Nipples sometimes bleed, and some of that blood can be sucked by a child.

Is it harmful to the child?

What effects can it have?

1 Answer 1


In rare cases, if mom has certain types of inffectious diseases, this can be a problem because they can spread - but for most people not at all. In fact, it is completely normal for blood to be in the milk (especially with first-time moms) anyway (even with healthy nipples). You just don't always see it because it is in such small amounts.

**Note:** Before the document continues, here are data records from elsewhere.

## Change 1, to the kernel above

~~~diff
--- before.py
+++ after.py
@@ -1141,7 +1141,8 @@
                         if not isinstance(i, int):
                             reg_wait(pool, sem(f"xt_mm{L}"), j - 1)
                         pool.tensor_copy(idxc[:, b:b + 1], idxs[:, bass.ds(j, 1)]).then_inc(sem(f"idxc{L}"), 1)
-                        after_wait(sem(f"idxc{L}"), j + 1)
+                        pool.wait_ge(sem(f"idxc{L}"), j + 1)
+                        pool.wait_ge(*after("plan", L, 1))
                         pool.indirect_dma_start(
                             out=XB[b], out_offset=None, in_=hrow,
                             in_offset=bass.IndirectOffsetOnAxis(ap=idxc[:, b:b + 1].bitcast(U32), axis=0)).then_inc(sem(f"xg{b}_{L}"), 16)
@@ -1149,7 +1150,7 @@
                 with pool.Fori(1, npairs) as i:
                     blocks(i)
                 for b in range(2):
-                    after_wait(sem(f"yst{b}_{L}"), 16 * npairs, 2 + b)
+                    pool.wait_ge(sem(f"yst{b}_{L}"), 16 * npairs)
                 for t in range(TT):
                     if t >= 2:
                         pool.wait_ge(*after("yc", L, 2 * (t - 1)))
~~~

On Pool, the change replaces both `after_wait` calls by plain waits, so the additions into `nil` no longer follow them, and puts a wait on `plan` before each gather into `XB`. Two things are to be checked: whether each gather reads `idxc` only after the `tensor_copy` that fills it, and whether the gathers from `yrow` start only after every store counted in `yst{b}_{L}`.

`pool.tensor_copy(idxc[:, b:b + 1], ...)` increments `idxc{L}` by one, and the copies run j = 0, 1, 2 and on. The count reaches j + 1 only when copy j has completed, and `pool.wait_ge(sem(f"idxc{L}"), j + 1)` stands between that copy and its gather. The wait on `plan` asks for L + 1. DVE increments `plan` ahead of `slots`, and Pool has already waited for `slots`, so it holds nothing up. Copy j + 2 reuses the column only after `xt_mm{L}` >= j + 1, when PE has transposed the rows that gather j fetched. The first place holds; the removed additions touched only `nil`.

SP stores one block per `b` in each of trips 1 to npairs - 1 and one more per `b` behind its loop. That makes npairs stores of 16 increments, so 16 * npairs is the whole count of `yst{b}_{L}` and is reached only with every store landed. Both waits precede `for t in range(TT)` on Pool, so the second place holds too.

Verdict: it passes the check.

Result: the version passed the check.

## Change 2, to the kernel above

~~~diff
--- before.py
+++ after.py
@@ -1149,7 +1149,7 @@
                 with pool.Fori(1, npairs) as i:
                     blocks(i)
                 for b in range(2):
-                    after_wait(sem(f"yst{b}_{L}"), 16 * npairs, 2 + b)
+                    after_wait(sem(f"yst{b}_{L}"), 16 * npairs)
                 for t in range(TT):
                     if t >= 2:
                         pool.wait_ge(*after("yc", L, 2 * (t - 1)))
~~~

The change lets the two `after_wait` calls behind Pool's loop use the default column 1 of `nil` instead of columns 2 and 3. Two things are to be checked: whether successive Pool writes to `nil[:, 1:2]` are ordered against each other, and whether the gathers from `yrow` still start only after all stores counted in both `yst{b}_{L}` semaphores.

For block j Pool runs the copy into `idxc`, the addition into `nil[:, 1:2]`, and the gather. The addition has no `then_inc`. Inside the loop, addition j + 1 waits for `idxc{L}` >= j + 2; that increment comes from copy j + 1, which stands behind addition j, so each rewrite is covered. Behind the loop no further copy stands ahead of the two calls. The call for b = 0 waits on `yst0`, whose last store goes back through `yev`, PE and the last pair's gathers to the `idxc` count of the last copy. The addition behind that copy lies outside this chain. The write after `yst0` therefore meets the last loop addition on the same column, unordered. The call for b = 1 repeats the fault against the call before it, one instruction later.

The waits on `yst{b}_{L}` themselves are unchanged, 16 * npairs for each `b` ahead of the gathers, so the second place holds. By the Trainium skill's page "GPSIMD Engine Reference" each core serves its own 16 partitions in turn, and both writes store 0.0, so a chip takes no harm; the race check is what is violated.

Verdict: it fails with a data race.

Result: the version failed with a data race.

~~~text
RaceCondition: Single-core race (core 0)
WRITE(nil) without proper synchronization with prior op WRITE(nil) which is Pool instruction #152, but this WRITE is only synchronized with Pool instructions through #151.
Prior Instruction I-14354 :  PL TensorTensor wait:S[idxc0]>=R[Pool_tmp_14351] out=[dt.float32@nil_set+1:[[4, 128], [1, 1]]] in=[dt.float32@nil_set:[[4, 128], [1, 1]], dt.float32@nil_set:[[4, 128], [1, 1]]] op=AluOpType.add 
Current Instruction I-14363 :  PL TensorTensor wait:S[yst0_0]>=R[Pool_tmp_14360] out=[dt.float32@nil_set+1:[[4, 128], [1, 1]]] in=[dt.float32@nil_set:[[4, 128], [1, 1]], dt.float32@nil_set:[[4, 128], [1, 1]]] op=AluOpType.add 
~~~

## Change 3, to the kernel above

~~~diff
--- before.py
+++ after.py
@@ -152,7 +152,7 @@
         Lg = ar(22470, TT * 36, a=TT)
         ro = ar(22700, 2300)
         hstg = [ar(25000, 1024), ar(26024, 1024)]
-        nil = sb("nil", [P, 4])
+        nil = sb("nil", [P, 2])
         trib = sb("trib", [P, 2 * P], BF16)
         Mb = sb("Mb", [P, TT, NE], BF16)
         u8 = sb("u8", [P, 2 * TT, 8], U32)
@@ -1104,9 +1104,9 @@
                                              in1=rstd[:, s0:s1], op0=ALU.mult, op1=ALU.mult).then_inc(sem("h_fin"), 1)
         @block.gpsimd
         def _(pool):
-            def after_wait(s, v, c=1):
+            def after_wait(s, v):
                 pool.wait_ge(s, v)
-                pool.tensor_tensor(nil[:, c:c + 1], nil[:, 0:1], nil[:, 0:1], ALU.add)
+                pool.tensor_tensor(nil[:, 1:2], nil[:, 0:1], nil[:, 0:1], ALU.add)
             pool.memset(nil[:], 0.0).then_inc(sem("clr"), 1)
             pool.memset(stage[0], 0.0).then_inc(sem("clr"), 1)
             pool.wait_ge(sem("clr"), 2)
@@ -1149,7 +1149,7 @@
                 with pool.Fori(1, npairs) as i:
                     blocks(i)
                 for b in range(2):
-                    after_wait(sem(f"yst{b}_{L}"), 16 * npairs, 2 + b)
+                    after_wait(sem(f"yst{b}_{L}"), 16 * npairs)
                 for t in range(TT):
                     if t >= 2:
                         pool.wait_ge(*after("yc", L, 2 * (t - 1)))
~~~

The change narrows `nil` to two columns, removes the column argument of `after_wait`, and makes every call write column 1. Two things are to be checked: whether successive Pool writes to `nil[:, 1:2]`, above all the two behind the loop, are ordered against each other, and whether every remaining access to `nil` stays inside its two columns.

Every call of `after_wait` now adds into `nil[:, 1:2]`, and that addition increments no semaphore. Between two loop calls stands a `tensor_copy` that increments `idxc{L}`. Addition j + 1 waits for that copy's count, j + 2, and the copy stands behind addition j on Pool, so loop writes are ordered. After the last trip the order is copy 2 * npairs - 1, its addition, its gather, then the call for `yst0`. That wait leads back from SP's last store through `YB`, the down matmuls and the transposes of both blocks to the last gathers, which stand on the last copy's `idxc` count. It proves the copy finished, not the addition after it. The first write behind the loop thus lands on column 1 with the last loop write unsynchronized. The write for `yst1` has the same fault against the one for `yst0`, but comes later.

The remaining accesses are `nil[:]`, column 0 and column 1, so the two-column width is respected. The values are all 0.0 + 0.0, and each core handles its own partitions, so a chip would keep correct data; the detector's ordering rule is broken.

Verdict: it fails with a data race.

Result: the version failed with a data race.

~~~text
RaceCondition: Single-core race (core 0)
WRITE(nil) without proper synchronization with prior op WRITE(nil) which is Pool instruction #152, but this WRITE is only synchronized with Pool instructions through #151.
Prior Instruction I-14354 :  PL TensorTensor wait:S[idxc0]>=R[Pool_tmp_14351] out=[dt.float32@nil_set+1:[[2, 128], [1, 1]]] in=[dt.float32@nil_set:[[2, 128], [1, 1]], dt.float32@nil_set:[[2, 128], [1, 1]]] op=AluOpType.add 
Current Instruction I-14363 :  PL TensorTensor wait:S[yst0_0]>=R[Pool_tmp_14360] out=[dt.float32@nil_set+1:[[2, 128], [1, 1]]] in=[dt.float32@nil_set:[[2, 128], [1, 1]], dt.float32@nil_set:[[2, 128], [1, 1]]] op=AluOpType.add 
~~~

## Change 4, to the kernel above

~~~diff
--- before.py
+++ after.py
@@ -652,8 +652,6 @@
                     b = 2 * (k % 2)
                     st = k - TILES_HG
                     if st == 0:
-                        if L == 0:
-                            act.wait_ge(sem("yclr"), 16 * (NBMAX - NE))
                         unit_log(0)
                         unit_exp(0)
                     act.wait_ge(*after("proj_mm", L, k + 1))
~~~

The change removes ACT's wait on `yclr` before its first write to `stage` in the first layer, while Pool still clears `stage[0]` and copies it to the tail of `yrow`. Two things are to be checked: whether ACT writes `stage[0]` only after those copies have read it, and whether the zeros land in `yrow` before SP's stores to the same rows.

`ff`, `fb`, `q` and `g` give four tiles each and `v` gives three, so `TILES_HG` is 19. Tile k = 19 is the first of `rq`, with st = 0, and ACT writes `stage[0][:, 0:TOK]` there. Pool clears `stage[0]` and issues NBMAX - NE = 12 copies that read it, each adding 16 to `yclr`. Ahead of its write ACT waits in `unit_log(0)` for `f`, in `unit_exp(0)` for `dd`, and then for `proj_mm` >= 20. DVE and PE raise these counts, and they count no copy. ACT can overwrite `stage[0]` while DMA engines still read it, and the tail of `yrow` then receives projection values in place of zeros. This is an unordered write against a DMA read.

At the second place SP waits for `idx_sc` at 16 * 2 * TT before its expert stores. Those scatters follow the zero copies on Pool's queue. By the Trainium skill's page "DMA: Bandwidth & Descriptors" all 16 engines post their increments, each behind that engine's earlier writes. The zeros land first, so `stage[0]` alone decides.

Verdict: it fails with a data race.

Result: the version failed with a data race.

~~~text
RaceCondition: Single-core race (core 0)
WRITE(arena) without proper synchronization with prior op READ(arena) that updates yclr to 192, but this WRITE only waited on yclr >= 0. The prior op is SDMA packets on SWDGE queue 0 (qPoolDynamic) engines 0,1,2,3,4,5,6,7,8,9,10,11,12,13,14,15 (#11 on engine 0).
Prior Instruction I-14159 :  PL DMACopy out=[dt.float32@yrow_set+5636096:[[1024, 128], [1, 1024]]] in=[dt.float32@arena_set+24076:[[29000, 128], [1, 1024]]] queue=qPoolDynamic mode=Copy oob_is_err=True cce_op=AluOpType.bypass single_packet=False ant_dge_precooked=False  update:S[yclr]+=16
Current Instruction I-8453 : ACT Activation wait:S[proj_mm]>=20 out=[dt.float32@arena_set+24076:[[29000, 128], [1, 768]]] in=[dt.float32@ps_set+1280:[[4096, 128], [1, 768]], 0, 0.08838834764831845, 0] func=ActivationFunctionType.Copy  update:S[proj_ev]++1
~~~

It can make mom sore if the blood is there because of nipple cracking though, it can be painful for mom. There is an art to breast-feeding so that mom doesn't have to experience much of things like cracked nipples and it takes a bit of learning but here are some things mom can do to help prevent both:

  • Make sure baby's mouth is all the way on when latching. To really get baby fully latched on, her mouth should be wide open and it will feel a bit like the breast is being shoved on her, but it helps her feed better too so don't be ginger about it. Really press her head onto the breast when in the process of latching. Now, if the baby seems to be having trouble breathing, you are probably pressing too hard, but most moms are too gentle about it. Baby sucking on only the nipple will lead to cracked and painful nipples though.
  • Use a pillow or boppy to lift baby up so she is aligned with the breast properly. If she is too low it creates extra strain on mom's nipples, breasts and back.
  • Use a moisturizer after pumping or nursing. They make moisturizers specifically for this that are thick and will stay put even under nursing pads, but also be safe for baby, but chapsticks like you use on lips will work too in a pinch. I really like lansinoh because it was easy to find, smooth and easy to put on and is mostly lanolin and natural.
  • Use the right position for you and baby. The standard nursing hold that is always pictured is not the only way. I was surprised to learn how many different ways there are to hold baby while she is nursing. To avoide putting lots of pressure on one specific spot, a different hold might work while a cracked nipple heals. There were times when I found the football hold to be much more comfortable for me and still great for baby. Switching hold style occasionally just for the sake of switching things up also empties things differently and more fully too (at least in my experience).
  • The book, "The Womanly Art of Breastfeeding" was a wonderful resource for me that I have since passed on to my sister (who passed it on to another one of our sisters) so I can't go look anything up in it for you at the moment, but it was the book I referred to most in those first weeks with baby and for those first weeks back at work. You might see if you can borrow it from a local library or friend if you don't want to buy it, but I really recommend your wife read through it - it will help.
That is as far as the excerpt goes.